[Start of section]
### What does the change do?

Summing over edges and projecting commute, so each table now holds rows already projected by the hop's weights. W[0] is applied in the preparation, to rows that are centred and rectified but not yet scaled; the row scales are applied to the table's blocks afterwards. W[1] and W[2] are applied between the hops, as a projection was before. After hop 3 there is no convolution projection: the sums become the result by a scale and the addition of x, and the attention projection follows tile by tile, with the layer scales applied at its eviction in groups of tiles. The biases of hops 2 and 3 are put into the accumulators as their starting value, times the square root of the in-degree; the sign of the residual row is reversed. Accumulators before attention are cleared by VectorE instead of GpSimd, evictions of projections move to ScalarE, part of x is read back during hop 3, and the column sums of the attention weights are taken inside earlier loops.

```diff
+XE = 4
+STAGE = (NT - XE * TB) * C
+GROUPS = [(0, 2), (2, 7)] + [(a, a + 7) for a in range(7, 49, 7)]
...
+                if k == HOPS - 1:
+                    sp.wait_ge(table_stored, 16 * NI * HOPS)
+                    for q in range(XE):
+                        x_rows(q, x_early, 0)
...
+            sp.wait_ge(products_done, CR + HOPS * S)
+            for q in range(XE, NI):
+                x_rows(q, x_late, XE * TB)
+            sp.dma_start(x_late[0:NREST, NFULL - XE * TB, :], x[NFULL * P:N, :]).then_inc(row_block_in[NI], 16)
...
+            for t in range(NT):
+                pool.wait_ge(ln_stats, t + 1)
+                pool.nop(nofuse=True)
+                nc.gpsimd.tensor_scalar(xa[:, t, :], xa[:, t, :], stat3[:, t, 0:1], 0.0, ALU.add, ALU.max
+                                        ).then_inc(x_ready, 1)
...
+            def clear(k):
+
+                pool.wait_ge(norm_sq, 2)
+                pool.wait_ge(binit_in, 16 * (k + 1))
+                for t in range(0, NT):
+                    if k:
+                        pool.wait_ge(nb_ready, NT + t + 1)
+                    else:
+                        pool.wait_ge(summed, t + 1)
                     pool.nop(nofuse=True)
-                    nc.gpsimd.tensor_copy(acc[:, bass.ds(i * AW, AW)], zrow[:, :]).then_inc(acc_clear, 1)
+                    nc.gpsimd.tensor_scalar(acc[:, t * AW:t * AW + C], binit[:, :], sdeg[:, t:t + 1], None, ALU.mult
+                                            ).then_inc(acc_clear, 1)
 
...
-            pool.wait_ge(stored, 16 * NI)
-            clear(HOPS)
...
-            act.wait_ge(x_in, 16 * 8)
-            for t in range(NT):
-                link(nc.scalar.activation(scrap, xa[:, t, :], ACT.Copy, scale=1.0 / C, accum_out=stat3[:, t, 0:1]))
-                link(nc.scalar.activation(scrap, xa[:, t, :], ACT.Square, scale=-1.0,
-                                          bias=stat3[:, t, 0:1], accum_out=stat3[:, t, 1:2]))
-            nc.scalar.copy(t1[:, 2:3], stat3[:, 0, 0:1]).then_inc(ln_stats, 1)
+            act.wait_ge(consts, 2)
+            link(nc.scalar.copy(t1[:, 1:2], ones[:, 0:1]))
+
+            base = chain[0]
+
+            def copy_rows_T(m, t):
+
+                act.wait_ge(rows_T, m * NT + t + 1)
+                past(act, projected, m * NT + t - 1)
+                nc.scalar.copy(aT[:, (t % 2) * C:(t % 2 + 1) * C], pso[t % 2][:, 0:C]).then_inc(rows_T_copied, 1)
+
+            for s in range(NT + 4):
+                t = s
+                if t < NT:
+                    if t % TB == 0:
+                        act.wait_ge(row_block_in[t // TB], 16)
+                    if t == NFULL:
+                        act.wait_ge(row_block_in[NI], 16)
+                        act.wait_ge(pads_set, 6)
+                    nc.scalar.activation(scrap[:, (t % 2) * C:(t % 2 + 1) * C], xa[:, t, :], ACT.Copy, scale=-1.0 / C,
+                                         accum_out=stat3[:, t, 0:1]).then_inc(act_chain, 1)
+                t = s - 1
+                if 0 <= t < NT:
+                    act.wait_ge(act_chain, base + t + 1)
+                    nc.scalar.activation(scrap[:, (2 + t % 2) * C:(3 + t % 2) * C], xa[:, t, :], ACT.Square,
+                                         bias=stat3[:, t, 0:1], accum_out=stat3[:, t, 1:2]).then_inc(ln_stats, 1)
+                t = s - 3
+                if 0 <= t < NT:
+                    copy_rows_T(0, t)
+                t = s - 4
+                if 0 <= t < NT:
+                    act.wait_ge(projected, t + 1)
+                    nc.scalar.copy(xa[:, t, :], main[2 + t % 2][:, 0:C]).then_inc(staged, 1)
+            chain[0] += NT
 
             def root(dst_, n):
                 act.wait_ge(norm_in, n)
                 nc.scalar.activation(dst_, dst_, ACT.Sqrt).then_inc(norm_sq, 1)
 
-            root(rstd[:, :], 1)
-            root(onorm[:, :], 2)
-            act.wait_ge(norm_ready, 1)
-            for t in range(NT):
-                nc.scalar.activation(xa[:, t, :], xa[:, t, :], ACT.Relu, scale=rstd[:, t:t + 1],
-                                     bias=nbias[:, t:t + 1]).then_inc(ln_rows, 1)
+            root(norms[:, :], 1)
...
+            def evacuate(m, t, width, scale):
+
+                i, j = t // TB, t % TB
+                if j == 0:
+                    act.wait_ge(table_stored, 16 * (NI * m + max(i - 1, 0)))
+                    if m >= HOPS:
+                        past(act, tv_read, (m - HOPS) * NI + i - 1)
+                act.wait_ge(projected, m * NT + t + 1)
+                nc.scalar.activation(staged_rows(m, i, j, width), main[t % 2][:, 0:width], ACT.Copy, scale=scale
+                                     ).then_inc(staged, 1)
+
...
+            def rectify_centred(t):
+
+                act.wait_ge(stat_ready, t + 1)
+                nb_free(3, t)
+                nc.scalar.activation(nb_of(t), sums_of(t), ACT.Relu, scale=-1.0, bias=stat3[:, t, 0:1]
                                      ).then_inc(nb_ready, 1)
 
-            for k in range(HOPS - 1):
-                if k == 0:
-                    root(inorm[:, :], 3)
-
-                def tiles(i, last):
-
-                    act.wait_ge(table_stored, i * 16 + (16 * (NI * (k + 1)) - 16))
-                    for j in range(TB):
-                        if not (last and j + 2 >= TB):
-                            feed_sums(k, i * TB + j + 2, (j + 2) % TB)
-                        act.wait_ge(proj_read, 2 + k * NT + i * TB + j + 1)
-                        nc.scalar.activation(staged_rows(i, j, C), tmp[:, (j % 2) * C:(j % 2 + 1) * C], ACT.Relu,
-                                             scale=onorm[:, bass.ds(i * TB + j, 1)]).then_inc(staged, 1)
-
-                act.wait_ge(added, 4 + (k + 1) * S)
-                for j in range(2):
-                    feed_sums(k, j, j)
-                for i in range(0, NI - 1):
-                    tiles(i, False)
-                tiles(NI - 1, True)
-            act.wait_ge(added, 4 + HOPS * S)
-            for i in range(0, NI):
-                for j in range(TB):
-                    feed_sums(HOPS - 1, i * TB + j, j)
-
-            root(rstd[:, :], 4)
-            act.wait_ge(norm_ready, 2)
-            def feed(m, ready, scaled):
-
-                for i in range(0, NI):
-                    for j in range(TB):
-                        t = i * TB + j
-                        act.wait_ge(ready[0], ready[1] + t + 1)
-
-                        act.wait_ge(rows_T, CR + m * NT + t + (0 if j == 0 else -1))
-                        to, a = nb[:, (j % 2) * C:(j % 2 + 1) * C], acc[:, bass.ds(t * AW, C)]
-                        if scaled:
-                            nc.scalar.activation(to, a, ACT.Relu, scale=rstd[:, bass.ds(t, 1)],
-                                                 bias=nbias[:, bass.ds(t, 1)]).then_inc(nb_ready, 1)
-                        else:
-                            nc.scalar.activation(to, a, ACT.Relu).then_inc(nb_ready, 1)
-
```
[End of section]
* **Requirement**
Could you please print the entire listing exactly?

* **Solution to the exercise**
### What does the change do?

Summing over edges and projecting commute, so each table now holds rows already projected by the hop's weights. W[0] is applied in the preparation, to rows that are centred and rectified but not yet scaled; the row scales are applied to the table's blocks afterwards. W[1] and W[2] are applied between the hops, as a projection was before. After hop 3 there is no convolution projection: the sums become the result by a scale and the addition of x, and the attention projection follows tile by tile, with the layer scales applied at its eviction in groups of tiles. The biases of hops 2 and 3 are put into the accumulators as their starting value, times the square root of the in-degree; the sign of the residual row is reversed. Accumulators before attention are cleared by VectorE instead of GpSimd, evictions of projections move to ScalarE, part of x is read back during hop 3, and the column sums of the attention weights are taken inside earlier loops.

```diff
+XE = 4
+STAGE = (NT - XE * TB) * C
+GROUPS = [(0, 2), (2, 7)] + [(a, a + 7) for a in range(7, 49, 7)]
...
+                if k == HOPS - 1:
+                    sp.wait_ge(table_stored, 16 * NI * HOPS)
+                    for q in range(XE):
+                        x_rows(q, x_early, 0)
...
+            sp.wait_ge(products_done, CR + HOPS * S)
+            for q in range(XE, NI):
+                x_rows(q, x_late, XE * TB)
+            sp.dma_start(x_late[0:NREST, NFULL - XE * TB, :], x[NFULL * P:N, :]).then_inc(row_block_in[NI], 16)
...
+            for t in range(NT):
+                pool.wait_ge(ln_stats, t + 1)
+                pool.nop(nofuse=True)
+                nc.gpsimd.tensor_scalar(xa[:, t, :], xa[:, t, :], stat3[:, t, 0:1], 0.0, ALU.add, ALU.max
+                                        ).then_inc(x_ready, 1)
...
+            def clear(k):
+
+                pool.wait_ge(norm_sq, 2)
+                pool.wait_ge(binit_in, 16 * (k + 1))
+                for t in range(0, NT):
+                    if k:
+                        pool.wait_ge(nb_ready, NT + t + 1)
+                    else:
+                        pool.wait_ge(summed, t + 1)
                     pool.nop(nofuse=True)
-                    nc.gpsimd.tensor_copy(acc[:, bass.ds(i * AW, AW)], zrow[:, :]).then_inc(acc_clear, 1)
+                    nc.gpsimd.tensor_scalar(acc[:, t * AW:t * AW + C], binit[:, :], sdeg[:, t:t + 1], None, ALU.mult
+                                            ).then_inc(acc_clear, 1)
 
...
-            pool.wait_ge(stored, 16 * NI)
-            clear(HOPS)
...
-            act.wait_ge(x_in, 16 * 8)
-            for t in range(NT):
-                link(nc.scalar.activation(scrap, xa[:, t, :], ACT.Copy, scale=1.0 / C, accum_out=stat3[:, t, 0:1]))
-                link(nc.scalar.activation(scrap, xa[:, t, :], ACT.Square, scale=-1.0,
-                                          bias=stat3[:, t, 0:1], accum_out=stat3[:, t, 1:2]))
-            nc.scalar.copy(t1[:, 2:3], stat3[:, 0, 0:1]).then_inc(ln_stats, 1)
+            act.wait_ge(consts, 2)
+            link(nc.scalar.copy(t1[:, 1:2], ones[:, 0:1]))
+
+            base = chain[0]
+
+            def copy_rows_T(m, t):
+
+                act.wait_ge(rows_T, m * NT + t + 1)
+                past(act, projected, m * NT + t - 1)
+                nc.scalar.copy(aT[:, (t % 2) * C:(t % 2 + 1) * C], pso[t % 2][:, 0:C]).then_inc(rows_T_copied, 1)
+
+            for s in range(NT + 4):
+                t = s
+                if t < NT:
+                    if t % TB == 0:
+                        act.wait_ge(row_block_in[t // TB], 16)
+                    if t == NFULL:
+                        act.wait_ge(row_block_in[NI], 16)
+                        act.wait_ge(pads_set, 6)
+                    nc.scalar.activation(scrap[:, (t % 2) * C:(t % 2 + 1) * C], xa[:, t, :], ACT.Copy, scale=-1.0 / C,
+                                         accum_out=stat3[:, t, 0:1]).then_inc(act_chain, 1)
+                t = s - 1
+                if 0 <= t < NT:
+                    act.wait_ge(act_chain, base + t + 1)
+                    nc.scalar.activation(scrap[:, (2 + t % 2) * C:(3 + t % 2) * C], xa[:, t, :], ACT.Square,
+                                         bias=stat3[:, t, 0:1], accum_out=stat3[:, t, 1:2]).then_inc(ln_stats, 1)
+                t = s - 3
+                if 0 <= t < NT:
+                    copy_rows_T(0, t)
+                t = s - 4
+                if 0 <= t < NT:
+                    act.wait_ge(projected, t + 1)
+                    nc.scalar.copy(xa[:, t, :], main[2 + t % 2][:, 0:C]).then_inc(staged, 1)
+            chain[0] += NT
 
             def root(dst_, n):
                 act.wait_ge(norm_in, n)
                 nc.scalar.activation(dst_, dst_, ACT.Sqrt).then_inc(norm_sq, 1)
 
-            root(rstd[:, :], 1)
-            root(onorm[:, :], 2)
-            act.wait_ge(norm_ready, 1)
-            for t in range(NT):
-                nc.scalar.activation(xa[:, t, :], xa[:, t, :], ACT.Relu, scale=rstd[:, t:t + 1],
-                                     bias=nbias[:, t:t + 1]).then_inc(ln_rows, 1)
+            root(norms[:, :], 1)
...
+            def evacuate(m, t, width, scale):
+
+                i, j = t // TB, t % TB
+                if j == 0:
+                    act.wait_ge(table_stored, 16 * (NI * m + max(i - 1, 0)))
+                    if m >= HOPS:
+                        past(act, tv_read, (m - HOPS) * NI + i - 1)
+                act.wait_ge(projected, m * NT + t + 1)
+                nc.scalar.activation(staged_rows(m, i, j, width), main[t % 2][:, 0:width], ACT.Copy, scale=scale
+                                     ).then_inc(staged, 1)
+
...
+            def rectify_centred(t):
+
+                act.wait_ge(stat_ready, t + 1)
+                nb_free(3, t)
+                nc.scalar.activation(nb_of(t), sums_of(t), ACT.Relu, scale=-1.0, bias=stat3[:, t, 0:1]
                                      ).then_inc(nb_ready, 1)
 
-            for k in range(HOPS - 1):
-                if k == 0:
-                    root(inorm[:, :], 3)
-
-                def tiles(i, last):
-
-                    act.wait_ge(table_stored, i * 16 + (16 * (NI * (k + 1)) - 16))
-                    for j in range(TB):
-                        if not (last and j + 2 >= TB):
-                            feed_sums(k, i * TB + j + 2, (j + 2) % TB)
-                        act.wait_ge(proj_read, 2 + k * NT + i * TB + j + 1)
-                        nc.scalar.activation(staged_rows(i, j, C), tmp[:, (j % 2) * C:(j % 2 + 1) * C], ACT.Relu,
-                                             scale=onorm[:, bass.ds(i * TB + j, 1)]).then_inc(staged, 1)
-
-                act.wait_ge(added, 4 + (k + 1) * S)
-                for j in range(2):
-                    feed_sums(k, j, j)
-                for i in range(0, NI - 1):
-                    tiles(i, False)
-                tiles(NI - 1, True)
-            act.wait_ge(added, 4 + HOPS * S)
-            for i in range(0, NI):
-                for j in range(TB):
-                    feed_sums(HOPS - 1, i * TB + j, j)
-
-            root(rstd[:, :], 4)
-            act.wait_ge(norm_ready, 2)
-            def feed(m, ready, scaled):
-
-                for i in range(0, NI):
-                    for j in range(TB):
-                        t = i * TB + j
-                        act.wait_ge(ready[0], ready[1] + t + 1)
-
-                        act.wait_ge(rows_T, CR + m * NT + t + (0 if j == 0 else -1))
-                        to, a = nb[:, (j % 2) * C:(j % 2 + 1) * C], acc[:, bass.ds(t * AW, C)]
-                        if scaled:
-                            nc.scalar.activation(to, a, ACT.Relu, scale=rstd[:, bass.ds(t, 1)],
-                                                 bias=nbias[:, bass.ds(t, 1)]).then_inc(nb_ready, 1)
-                        else:
-                            nc.scalar.activation(to, a, ACT.Relu).then_inc(nb_ready, 1)
-
```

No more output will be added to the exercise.